Saturday 16:15–17:00 in LG7

Mining smartphone sensor data with python

Neal Lathia

Audience level:


Data from smartphone sensors can be used to learn from and analyse our daily behaviours. In this talk, I'll discuss processing and learning from sensor data with Python. I'll focus on accelerometers - a triaxial sensor that measures motion - starting with an overview pre-processing the data and ending with supervised and unsupervised learning applications and visualisations.


Our smartphones are increasingly being built with sensors, that can measure everything from where we are (GPS, Wi-Fi) to how we move (accelerometers) and other aspects of our environments (e.g., temperature, humidity). Many apps are now being designed to collect and leverage this data, in order to provide interesting context-aware services and quantify our daily routines.

In this talk, I'll give an overview of collecting sensor data from an Android app and processing the data with Python. I'll focus on accelerometers - a triaxial sensor that measures the device's motion - which is now being used in apps that detect what you are doing (cycling, running, riding a train); if we have enough time I'll also briefly cover a similar example with Wi-Fi/location data.

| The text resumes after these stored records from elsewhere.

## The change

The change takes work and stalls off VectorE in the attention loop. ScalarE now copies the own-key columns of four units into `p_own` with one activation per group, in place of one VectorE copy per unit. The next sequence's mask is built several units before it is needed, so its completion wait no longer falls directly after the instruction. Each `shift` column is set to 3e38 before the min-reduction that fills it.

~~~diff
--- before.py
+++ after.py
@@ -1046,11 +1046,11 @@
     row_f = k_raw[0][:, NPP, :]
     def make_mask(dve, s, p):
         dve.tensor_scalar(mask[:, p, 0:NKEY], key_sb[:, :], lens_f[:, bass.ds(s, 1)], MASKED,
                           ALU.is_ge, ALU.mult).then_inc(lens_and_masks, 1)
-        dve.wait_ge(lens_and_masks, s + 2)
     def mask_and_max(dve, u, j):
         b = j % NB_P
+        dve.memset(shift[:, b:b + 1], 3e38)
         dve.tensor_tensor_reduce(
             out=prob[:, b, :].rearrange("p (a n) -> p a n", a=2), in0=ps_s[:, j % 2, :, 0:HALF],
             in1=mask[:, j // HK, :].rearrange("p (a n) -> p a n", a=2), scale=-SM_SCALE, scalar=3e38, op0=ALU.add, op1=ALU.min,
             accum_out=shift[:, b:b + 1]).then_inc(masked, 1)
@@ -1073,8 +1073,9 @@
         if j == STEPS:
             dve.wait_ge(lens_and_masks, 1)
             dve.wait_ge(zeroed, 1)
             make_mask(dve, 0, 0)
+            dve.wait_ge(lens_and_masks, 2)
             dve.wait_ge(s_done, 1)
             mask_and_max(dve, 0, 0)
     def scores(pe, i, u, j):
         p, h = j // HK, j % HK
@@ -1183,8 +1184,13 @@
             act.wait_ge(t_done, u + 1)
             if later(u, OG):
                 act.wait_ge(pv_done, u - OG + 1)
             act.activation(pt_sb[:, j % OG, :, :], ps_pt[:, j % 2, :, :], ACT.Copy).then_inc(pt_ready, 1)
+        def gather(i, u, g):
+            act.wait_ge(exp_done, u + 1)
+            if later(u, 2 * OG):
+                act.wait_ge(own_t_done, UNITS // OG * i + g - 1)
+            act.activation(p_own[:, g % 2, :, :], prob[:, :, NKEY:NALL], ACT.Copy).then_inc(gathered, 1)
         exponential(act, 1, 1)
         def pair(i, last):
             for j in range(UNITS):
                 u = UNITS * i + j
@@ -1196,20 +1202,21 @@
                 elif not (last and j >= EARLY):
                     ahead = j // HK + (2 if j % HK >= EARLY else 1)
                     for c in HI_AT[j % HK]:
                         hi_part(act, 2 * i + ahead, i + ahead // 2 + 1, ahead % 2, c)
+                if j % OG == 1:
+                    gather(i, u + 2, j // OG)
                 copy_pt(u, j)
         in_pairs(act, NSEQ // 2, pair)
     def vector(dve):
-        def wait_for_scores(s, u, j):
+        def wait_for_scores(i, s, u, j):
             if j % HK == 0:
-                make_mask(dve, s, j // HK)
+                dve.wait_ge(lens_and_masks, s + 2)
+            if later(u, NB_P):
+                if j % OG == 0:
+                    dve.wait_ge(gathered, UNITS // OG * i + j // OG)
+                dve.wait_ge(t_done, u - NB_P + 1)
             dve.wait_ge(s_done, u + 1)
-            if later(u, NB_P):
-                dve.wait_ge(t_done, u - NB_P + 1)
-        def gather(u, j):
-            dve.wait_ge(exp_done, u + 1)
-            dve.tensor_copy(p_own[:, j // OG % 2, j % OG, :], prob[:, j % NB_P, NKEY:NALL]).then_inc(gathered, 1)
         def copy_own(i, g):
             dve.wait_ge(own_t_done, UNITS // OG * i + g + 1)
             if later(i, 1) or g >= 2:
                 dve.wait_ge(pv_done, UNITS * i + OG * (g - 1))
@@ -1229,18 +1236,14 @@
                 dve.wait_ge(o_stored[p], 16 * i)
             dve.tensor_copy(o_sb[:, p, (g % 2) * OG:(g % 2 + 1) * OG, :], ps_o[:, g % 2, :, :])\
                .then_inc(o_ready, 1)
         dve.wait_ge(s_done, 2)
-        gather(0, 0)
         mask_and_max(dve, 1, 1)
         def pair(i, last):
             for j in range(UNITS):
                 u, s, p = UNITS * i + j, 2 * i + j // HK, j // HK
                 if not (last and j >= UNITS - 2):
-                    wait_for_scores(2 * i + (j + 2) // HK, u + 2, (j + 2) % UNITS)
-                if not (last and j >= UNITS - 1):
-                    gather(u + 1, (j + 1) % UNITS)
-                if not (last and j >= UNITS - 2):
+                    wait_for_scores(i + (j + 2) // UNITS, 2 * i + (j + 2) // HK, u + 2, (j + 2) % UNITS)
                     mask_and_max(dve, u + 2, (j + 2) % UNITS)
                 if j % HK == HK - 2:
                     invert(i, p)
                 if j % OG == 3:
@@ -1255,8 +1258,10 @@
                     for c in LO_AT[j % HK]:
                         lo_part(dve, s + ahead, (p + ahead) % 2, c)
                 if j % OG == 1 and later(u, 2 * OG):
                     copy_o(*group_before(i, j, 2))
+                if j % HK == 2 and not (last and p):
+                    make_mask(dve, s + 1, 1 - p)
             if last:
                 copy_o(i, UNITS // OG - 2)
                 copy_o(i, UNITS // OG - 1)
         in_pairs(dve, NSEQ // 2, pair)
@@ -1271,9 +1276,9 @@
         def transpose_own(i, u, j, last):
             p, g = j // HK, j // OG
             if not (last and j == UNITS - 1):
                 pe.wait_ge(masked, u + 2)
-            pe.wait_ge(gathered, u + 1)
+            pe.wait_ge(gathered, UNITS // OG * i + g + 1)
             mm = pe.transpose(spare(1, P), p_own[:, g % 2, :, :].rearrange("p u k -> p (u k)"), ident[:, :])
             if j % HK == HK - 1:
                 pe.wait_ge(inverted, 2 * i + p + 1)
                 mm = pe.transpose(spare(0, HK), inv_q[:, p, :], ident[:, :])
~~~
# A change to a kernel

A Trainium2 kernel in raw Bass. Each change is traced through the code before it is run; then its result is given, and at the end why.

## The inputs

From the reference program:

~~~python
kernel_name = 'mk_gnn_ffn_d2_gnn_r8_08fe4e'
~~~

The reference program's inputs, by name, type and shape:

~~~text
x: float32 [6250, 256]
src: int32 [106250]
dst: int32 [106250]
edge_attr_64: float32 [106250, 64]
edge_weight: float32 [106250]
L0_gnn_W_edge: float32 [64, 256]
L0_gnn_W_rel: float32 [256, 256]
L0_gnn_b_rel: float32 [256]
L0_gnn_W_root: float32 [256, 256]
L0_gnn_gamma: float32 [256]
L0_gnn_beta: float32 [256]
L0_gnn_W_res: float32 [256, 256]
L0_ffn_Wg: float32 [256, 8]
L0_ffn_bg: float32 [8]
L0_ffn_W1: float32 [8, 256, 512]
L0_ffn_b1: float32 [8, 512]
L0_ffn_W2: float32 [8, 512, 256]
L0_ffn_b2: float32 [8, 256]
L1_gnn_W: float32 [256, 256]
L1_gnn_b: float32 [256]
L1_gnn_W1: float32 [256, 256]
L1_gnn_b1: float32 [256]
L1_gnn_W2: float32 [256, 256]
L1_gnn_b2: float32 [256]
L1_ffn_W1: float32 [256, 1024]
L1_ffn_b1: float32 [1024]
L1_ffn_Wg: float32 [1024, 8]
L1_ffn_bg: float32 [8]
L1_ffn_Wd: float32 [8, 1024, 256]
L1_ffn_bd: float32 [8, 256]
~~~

Using an open-sourced Android app and iPython notebook, I'll discuss the following questions:

  • What does the raw data look like? There are a number of trade-offs when collecting sensor data: most notably, data collection needs to be balanced against battery consumption. Plotting the raw data gives a view of how the data was sampled and how it changes across activities.
  • How can I pre-process and extract features from this data? Three kinds of features can be extracted from acceleromter data: statistical, time-series, and signal-based. Most of these are readily available in well-known Python libraries (scipy, numpy, statsmodels).
  • How can these features be used to analyse behaviours? I'll show an example of using accelerometer data to cluster users into groups, based on how active they are.
  • How can these features be used to detect behaviours? I'll show an example of training a supervised learning algorithm (using scikit-learn) to detect walking vs. running vs. standing.

I'll close by discussing how these techniques are being applied in novel smartphone apps for health monitoring.